__EXERCISE AIM__: Once you have read the entries, please say how many lines hold the string "runs", giving the number only.

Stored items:
= = = = =
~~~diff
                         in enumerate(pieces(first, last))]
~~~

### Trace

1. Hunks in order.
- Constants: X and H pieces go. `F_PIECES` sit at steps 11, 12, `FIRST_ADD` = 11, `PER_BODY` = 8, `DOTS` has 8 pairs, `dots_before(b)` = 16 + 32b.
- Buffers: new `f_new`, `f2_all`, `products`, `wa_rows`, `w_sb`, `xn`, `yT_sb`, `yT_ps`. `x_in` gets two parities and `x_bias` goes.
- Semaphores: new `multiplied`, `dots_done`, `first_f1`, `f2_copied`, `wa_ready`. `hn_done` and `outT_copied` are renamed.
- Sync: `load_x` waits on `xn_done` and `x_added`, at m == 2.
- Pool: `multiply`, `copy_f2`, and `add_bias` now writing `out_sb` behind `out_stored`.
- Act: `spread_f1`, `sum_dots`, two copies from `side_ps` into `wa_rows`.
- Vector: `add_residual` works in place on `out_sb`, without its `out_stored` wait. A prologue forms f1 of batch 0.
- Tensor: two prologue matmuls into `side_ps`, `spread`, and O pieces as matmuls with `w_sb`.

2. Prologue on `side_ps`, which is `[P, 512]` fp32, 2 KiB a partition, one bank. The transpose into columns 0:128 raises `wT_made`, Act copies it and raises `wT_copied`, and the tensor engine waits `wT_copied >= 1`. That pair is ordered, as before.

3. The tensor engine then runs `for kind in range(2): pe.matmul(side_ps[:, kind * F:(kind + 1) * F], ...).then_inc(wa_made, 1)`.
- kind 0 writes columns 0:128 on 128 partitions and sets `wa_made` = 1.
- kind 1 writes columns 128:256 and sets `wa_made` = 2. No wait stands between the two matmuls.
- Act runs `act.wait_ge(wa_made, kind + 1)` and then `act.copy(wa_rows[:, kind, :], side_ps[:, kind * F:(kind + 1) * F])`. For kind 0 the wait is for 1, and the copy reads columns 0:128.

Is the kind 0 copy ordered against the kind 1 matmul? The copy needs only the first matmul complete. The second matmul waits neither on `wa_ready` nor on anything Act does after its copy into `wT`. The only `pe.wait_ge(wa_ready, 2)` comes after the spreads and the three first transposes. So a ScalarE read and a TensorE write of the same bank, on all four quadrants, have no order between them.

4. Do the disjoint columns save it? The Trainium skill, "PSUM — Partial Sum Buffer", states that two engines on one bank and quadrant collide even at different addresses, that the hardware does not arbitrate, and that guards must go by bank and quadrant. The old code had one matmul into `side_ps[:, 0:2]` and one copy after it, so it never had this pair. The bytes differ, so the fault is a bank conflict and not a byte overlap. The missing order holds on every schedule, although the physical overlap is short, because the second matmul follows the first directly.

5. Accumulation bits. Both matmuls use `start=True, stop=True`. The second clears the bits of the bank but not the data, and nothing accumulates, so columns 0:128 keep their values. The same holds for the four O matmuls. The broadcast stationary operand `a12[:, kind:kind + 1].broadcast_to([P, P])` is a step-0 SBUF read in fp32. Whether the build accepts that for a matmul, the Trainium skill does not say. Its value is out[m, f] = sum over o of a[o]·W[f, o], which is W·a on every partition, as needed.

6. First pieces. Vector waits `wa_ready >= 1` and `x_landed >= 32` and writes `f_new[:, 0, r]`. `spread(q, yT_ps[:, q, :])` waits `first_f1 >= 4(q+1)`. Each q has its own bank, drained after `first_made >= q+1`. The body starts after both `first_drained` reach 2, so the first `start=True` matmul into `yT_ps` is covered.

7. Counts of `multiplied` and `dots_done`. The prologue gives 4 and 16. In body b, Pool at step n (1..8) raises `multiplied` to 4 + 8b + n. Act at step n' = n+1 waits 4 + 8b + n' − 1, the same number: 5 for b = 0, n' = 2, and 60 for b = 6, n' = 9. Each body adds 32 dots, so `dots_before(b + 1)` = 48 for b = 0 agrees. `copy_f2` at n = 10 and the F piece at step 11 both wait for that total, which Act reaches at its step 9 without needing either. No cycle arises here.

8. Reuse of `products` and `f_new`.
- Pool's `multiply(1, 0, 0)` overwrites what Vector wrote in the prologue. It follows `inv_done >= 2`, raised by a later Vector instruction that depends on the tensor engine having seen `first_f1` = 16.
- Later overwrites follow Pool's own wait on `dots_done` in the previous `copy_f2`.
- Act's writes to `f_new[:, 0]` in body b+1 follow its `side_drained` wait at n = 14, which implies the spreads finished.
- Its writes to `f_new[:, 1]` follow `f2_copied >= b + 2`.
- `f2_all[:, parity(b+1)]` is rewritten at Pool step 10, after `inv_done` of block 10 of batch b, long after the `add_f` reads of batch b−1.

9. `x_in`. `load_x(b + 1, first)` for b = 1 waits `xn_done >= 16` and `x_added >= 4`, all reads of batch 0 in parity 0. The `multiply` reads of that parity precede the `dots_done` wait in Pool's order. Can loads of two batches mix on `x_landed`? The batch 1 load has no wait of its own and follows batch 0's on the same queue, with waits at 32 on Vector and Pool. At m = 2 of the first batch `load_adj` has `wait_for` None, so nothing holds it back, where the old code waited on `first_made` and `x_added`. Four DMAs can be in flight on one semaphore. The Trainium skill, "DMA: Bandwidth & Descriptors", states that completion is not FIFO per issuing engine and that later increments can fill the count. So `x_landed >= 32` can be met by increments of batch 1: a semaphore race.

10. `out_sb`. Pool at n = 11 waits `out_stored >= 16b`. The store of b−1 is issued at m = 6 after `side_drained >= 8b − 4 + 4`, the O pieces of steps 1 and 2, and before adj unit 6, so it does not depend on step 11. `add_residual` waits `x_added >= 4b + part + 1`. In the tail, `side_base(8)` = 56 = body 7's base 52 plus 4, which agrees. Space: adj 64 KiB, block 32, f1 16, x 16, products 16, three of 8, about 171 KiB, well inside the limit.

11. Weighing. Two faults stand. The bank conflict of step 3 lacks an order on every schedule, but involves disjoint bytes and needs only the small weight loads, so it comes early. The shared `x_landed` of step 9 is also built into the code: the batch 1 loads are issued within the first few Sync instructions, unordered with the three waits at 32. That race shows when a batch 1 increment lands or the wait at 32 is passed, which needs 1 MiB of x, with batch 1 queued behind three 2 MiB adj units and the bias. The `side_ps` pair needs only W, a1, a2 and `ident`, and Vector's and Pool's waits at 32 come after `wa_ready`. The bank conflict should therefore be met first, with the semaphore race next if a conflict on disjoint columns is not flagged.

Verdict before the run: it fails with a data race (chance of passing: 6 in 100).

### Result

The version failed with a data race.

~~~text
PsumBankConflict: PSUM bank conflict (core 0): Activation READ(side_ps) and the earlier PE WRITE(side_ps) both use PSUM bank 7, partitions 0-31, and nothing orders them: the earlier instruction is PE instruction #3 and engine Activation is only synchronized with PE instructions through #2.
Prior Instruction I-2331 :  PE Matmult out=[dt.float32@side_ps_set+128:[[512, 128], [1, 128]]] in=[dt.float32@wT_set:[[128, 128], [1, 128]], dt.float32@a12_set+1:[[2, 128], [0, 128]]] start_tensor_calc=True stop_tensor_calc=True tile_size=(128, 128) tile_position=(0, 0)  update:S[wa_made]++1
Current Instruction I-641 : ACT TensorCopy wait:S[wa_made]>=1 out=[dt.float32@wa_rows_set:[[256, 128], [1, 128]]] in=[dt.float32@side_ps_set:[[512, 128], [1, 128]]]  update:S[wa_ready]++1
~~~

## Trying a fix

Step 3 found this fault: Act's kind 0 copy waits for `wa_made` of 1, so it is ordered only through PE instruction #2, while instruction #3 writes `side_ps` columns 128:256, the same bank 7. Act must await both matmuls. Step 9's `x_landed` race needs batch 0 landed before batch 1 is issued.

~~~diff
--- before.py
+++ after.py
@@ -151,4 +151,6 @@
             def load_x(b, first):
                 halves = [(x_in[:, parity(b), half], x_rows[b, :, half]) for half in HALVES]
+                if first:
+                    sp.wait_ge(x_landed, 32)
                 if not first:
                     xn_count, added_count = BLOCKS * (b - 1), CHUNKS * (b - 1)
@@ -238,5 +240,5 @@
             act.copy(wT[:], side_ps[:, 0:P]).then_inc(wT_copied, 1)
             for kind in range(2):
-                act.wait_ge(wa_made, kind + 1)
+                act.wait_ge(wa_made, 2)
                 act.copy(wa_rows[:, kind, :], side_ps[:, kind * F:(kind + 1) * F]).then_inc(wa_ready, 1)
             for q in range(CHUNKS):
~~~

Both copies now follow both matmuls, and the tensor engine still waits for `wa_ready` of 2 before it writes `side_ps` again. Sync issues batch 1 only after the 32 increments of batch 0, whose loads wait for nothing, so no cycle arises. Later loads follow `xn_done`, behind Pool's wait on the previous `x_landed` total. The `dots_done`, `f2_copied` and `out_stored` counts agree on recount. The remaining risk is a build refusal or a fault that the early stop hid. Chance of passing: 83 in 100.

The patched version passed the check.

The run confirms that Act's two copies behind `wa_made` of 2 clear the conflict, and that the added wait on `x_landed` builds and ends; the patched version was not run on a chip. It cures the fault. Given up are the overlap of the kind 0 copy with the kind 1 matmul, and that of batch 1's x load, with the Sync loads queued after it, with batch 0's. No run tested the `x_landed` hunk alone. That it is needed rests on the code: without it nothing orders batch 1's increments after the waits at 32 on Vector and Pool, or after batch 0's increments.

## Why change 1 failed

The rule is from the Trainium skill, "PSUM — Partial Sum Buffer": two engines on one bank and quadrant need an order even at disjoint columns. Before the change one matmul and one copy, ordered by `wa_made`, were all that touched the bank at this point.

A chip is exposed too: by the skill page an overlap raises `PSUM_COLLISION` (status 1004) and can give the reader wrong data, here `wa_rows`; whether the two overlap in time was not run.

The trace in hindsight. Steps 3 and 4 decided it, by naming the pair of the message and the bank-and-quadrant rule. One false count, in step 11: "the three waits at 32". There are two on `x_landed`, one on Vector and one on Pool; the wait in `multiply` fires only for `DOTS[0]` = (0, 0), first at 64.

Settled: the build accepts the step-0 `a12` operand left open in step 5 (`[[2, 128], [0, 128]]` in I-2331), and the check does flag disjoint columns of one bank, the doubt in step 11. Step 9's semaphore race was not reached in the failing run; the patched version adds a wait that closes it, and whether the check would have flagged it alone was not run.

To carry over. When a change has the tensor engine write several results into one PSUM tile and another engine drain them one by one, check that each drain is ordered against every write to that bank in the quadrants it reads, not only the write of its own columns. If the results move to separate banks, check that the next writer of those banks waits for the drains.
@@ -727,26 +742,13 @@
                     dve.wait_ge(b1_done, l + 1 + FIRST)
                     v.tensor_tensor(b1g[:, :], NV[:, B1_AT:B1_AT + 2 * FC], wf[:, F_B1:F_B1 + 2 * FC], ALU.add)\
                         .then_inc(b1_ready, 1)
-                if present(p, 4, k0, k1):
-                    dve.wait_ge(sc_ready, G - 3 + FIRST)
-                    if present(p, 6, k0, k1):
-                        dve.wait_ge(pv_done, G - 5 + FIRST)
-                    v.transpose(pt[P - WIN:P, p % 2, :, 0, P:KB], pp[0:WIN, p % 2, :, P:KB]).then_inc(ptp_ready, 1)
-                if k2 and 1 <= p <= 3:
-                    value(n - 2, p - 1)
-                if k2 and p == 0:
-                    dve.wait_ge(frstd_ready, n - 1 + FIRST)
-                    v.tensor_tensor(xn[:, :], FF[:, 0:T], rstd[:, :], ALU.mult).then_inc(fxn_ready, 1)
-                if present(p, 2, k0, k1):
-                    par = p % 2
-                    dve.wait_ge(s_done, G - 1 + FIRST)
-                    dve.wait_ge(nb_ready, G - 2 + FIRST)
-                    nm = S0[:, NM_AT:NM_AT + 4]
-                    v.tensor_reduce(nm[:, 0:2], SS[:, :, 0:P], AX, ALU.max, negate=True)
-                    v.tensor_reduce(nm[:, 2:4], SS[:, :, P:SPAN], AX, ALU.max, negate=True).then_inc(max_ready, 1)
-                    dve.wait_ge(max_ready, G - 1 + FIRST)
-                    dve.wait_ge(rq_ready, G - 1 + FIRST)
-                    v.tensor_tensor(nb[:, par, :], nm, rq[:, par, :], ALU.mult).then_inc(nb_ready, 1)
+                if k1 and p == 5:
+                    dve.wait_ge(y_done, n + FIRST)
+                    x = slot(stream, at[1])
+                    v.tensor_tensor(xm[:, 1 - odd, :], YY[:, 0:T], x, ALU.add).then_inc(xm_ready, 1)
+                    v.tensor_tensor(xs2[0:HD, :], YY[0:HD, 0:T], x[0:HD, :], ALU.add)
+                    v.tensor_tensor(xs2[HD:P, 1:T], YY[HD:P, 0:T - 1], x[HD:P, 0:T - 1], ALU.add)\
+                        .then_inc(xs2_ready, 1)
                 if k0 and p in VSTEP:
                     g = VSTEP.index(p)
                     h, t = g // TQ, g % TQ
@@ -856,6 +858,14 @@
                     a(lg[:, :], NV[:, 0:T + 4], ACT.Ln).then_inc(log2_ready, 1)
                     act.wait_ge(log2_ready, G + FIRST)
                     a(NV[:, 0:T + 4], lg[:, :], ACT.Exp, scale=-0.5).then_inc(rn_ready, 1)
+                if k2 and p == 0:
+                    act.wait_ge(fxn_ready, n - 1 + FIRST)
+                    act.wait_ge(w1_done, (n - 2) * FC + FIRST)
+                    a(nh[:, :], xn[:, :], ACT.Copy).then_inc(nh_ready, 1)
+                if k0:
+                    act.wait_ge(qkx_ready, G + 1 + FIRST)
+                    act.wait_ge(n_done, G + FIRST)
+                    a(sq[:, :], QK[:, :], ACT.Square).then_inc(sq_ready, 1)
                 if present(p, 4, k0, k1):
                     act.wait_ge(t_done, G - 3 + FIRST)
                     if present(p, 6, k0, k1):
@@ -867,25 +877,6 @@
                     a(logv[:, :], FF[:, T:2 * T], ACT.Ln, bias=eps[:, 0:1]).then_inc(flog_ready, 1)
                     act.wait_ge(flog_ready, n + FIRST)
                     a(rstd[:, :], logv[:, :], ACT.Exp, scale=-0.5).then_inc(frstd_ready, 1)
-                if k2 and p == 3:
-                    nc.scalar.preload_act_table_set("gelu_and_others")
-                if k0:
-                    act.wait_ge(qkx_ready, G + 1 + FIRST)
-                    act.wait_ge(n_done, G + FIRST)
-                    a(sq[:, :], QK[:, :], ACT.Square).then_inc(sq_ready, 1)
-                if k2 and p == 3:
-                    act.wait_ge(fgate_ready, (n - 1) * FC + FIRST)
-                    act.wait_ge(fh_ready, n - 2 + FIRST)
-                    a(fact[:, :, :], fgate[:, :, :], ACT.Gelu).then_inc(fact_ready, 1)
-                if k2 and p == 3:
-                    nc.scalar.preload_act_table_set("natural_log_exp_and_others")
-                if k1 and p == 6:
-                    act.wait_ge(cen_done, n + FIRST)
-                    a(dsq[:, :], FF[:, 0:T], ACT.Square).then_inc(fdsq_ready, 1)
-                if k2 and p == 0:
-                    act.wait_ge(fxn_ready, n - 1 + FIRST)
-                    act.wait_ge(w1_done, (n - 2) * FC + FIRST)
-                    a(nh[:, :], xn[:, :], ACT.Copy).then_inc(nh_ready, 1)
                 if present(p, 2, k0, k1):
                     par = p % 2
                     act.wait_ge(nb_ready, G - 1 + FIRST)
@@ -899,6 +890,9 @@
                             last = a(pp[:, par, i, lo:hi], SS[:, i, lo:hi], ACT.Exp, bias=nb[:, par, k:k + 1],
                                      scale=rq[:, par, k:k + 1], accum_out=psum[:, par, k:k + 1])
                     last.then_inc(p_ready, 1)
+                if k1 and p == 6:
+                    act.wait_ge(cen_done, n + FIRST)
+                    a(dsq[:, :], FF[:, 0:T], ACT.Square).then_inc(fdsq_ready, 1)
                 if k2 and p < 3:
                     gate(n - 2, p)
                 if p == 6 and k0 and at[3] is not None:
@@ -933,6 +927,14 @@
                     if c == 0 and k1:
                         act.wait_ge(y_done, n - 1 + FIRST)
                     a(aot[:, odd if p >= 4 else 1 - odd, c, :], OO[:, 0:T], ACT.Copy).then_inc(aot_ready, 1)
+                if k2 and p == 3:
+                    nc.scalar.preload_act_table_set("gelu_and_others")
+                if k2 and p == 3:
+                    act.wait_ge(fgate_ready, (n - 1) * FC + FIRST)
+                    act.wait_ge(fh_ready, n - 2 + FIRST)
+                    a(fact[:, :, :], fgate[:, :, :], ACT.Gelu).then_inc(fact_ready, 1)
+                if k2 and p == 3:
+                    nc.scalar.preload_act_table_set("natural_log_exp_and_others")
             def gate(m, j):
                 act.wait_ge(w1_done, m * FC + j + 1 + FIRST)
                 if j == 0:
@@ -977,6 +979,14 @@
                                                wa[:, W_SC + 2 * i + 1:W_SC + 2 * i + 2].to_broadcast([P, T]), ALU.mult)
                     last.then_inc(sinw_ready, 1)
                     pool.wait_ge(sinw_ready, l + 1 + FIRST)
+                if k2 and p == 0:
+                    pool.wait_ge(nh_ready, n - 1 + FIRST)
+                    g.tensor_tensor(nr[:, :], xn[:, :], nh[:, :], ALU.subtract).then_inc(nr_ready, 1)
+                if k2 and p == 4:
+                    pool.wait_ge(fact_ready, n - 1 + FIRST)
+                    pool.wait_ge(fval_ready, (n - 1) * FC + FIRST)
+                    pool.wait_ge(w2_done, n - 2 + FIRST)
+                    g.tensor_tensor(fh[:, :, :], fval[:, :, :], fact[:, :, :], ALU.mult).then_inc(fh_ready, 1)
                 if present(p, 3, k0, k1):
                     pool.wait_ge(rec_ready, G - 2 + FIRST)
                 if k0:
= = = = =
__WRITTEN ANSWER__: 2